Single by Thomas Rhett and Riley Green

from the album Where We Started
- Released: June 6, 2022
- Genre: Country
- Length: 3:03
- Label: Valory
- Songwriters: Thomas Rhett; Josh Thompson; Rhett Akins; RC Atwell; Will Bundy;
- Producers: Jesse Frasure; Dann Huff;

Thomas Rhett singles chronology
| "Slow Down Summer" (2021) | "Half of Me" (2022) | "Angels (Don't Always Have Wings)" (2023) |

Riley Green singles chronology
| "Hell of a Way to Go" (2022) | "Half of Me" (2022) | "Different 'Round Here" (2023) |

= Half of Me (Thomas Rhett and Riley Green song) =

2022 song by Thomas Rhett and Riley Green

"Half of Me" is a song by American country music singers Thomas Rhett and Riley Green. It was released on June 6, 2022, as the second single from Rhett's sixth studio album Where We Started.

==Content==
Rhett wrote the song while on tour. He co-wrote it with his father Rhett Akins, as well as Will Bundy and Josh Thompson. According to CMT, Thompson came up with the song's hook "half of me wants a cold beer / And the other half does too" while in a conversation with Rhett. They wrote the song in about half an hour. After it was completed, Rhett suggested adding Riley Green as a duet partner, because the two had become friends after hunting together.

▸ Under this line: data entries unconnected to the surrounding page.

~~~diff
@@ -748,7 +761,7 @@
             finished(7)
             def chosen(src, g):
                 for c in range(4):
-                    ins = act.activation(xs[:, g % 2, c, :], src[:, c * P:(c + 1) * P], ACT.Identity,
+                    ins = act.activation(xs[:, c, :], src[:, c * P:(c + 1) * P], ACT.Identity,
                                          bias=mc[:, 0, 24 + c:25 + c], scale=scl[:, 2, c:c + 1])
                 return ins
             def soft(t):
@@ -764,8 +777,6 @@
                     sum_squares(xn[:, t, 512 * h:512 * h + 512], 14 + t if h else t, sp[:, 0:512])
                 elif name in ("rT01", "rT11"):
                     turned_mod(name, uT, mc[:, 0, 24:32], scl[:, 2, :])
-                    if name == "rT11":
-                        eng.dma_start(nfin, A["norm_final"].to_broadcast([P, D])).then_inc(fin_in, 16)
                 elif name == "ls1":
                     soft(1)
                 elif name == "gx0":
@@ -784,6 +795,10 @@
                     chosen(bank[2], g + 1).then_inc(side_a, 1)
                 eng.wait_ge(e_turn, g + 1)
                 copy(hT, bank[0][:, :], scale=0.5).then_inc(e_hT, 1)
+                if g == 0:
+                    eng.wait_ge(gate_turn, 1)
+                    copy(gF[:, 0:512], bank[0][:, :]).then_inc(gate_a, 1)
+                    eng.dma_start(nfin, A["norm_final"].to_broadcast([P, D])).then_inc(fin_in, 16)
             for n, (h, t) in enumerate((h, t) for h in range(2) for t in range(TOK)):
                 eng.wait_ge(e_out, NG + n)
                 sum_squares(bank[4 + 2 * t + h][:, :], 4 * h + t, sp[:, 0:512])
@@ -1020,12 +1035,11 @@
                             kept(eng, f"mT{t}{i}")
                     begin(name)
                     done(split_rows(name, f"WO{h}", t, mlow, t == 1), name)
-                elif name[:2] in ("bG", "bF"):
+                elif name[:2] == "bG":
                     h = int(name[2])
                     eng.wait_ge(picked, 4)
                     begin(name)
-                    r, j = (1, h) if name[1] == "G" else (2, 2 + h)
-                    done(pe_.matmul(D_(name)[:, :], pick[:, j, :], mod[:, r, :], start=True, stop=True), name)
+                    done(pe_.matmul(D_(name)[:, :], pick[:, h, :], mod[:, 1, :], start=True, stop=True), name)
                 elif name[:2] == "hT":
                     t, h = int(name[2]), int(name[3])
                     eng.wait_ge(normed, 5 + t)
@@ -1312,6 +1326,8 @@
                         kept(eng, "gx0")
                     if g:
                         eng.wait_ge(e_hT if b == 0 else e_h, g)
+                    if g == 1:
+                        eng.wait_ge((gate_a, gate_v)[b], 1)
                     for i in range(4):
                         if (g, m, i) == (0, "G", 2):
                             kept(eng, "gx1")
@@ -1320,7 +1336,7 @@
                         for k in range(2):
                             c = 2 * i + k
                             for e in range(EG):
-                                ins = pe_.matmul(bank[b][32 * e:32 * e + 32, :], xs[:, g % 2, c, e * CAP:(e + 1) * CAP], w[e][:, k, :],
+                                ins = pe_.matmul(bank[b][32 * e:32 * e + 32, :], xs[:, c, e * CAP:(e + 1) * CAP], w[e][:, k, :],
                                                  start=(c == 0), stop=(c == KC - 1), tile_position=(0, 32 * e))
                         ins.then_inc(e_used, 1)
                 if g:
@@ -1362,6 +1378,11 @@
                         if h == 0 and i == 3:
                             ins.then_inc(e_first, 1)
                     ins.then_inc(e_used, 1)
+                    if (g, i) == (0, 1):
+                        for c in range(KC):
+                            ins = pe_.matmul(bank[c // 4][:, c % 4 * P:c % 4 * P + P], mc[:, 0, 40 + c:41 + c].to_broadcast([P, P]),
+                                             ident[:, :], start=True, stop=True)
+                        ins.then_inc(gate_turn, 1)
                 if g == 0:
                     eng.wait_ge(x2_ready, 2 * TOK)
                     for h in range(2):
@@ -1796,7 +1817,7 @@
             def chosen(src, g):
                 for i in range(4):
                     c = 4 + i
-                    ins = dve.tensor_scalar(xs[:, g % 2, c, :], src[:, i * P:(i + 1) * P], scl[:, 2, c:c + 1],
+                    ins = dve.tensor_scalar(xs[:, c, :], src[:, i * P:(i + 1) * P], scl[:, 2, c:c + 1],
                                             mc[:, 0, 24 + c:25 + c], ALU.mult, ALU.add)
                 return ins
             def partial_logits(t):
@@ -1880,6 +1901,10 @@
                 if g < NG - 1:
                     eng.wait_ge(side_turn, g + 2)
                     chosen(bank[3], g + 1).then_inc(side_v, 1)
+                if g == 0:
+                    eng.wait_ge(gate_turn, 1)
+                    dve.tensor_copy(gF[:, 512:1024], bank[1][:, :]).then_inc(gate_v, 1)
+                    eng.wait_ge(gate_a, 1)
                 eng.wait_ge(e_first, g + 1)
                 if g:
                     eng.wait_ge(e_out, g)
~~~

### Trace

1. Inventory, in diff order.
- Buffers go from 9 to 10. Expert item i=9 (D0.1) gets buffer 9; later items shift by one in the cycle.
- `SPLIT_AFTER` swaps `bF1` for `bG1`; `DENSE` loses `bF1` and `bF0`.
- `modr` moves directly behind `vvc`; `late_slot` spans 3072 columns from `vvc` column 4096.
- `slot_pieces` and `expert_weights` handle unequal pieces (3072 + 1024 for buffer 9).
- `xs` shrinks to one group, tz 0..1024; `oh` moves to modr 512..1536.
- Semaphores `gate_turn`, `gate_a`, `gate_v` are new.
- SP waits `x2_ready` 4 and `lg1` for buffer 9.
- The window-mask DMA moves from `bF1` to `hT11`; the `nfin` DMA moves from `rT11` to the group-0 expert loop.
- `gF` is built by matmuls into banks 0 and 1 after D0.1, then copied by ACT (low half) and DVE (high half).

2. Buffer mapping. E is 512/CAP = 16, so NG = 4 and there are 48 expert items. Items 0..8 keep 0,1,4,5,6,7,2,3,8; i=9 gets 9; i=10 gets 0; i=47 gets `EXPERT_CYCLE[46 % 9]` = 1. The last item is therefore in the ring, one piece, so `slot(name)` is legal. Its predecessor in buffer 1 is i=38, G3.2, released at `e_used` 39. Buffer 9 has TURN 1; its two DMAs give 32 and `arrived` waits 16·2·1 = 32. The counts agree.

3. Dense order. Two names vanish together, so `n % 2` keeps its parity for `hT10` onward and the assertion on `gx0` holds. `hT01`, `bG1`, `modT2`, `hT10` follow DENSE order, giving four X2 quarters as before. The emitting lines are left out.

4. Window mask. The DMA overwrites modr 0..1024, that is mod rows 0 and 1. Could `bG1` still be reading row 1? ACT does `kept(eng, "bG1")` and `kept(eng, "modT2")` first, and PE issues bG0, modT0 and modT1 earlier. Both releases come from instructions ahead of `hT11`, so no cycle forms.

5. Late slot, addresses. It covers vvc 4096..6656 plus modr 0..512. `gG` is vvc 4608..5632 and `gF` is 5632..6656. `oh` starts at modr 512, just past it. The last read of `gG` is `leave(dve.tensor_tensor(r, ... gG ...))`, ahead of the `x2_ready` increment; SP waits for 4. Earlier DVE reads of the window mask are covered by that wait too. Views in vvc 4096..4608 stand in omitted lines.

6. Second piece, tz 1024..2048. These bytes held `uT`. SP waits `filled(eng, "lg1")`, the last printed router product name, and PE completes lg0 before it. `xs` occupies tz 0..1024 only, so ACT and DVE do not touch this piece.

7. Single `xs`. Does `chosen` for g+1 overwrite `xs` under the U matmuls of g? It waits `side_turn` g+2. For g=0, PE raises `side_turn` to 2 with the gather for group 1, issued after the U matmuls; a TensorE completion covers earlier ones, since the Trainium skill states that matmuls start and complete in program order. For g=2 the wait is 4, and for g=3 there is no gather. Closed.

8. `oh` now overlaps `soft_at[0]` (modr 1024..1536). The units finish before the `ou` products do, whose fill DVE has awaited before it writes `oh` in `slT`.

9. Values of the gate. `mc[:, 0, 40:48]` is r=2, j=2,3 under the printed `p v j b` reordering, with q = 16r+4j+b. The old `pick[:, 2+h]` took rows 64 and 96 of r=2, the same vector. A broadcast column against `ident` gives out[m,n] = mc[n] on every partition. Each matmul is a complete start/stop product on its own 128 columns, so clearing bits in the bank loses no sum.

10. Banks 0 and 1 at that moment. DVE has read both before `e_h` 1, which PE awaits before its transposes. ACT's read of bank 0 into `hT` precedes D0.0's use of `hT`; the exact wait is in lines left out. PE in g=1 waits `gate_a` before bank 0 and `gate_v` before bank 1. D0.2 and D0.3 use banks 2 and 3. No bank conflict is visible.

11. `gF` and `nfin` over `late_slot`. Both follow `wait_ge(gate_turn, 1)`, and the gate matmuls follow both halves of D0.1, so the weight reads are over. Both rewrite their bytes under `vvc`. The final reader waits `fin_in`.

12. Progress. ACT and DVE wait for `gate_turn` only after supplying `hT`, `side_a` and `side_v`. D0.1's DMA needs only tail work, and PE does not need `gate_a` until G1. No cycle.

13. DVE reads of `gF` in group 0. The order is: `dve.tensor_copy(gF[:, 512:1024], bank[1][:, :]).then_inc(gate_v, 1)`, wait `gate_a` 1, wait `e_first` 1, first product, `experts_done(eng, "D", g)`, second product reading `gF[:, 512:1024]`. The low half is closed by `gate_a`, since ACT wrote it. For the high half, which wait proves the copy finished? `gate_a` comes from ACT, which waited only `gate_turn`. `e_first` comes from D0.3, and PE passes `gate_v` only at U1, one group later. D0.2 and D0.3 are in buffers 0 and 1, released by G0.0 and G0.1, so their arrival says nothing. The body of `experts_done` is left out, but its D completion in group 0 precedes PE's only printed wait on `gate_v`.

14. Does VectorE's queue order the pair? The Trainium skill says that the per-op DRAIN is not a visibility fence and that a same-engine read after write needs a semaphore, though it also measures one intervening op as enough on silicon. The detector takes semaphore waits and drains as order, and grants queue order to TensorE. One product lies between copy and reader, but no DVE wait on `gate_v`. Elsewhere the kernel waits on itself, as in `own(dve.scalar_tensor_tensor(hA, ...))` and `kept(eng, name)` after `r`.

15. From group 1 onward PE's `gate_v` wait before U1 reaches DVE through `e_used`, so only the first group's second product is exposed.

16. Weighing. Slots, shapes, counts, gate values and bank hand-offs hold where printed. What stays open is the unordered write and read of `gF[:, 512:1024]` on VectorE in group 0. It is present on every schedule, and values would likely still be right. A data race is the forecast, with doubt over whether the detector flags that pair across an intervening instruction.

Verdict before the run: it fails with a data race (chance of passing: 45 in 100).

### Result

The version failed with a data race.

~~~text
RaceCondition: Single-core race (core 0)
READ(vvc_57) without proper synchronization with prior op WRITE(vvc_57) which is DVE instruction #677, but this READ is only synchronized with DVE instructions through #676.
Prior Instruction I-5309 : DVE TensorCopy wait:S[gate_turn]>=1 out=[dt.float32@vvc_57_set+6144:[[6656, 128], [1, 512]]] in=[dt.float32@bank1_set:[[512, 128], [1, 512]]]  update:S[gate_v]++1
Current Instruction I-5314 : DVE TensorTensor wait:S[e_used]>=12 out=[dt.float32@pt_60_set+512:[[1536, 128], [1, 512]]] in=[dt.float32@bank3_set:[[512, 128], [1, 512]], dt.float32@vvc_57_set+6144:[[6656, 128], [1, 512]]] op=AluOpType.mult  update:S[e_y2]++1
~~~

The song is about a man who wants to consume alcohol instead of tending to his everyday chores. Carena Liptak of Taste of Country compared the song's sound to the country music of the 1990s.

==Charts==

===Weekly charts===

Weekly chart performance for "Half of Me"
| Chart (2022) | Peak position |
|---|---|
| Canada Hot 100 (Billboard) | 54 |
| Canada Country (Billboard) | 1 |
| US Billboard Hot 100 | 52 |
| US Country Airplay (Billboard) | 1 |
| US Hot Country Songs (Billboard) | 9 |

===Year-end charts===

2022 year-end chart performance for "Half of Me"
| Chart (2022) | Position |
|---|---|
| US Country Airplay (Billboard) | 42 |
| US Hot Country Songs (Billboard) | 62 |

2023 year-end chart performance for "Half of Me"
| Chart (2023) | Position |
|---|---|
| US Country Airplay (Billboard) | 59 |
| US Hot Country Songs (Billboard) | 63 |

==Certifications==

Certifications for "Half of Me"
| Region | Certification | Certified units/sales |
| Canada (Music Canada) | 2× Platinum | 160,000^{‡} |
| United States (RIAA) | Platinum | 1,000,000^{‡} |
^{‡} Sales+streaming figures based on certification alone.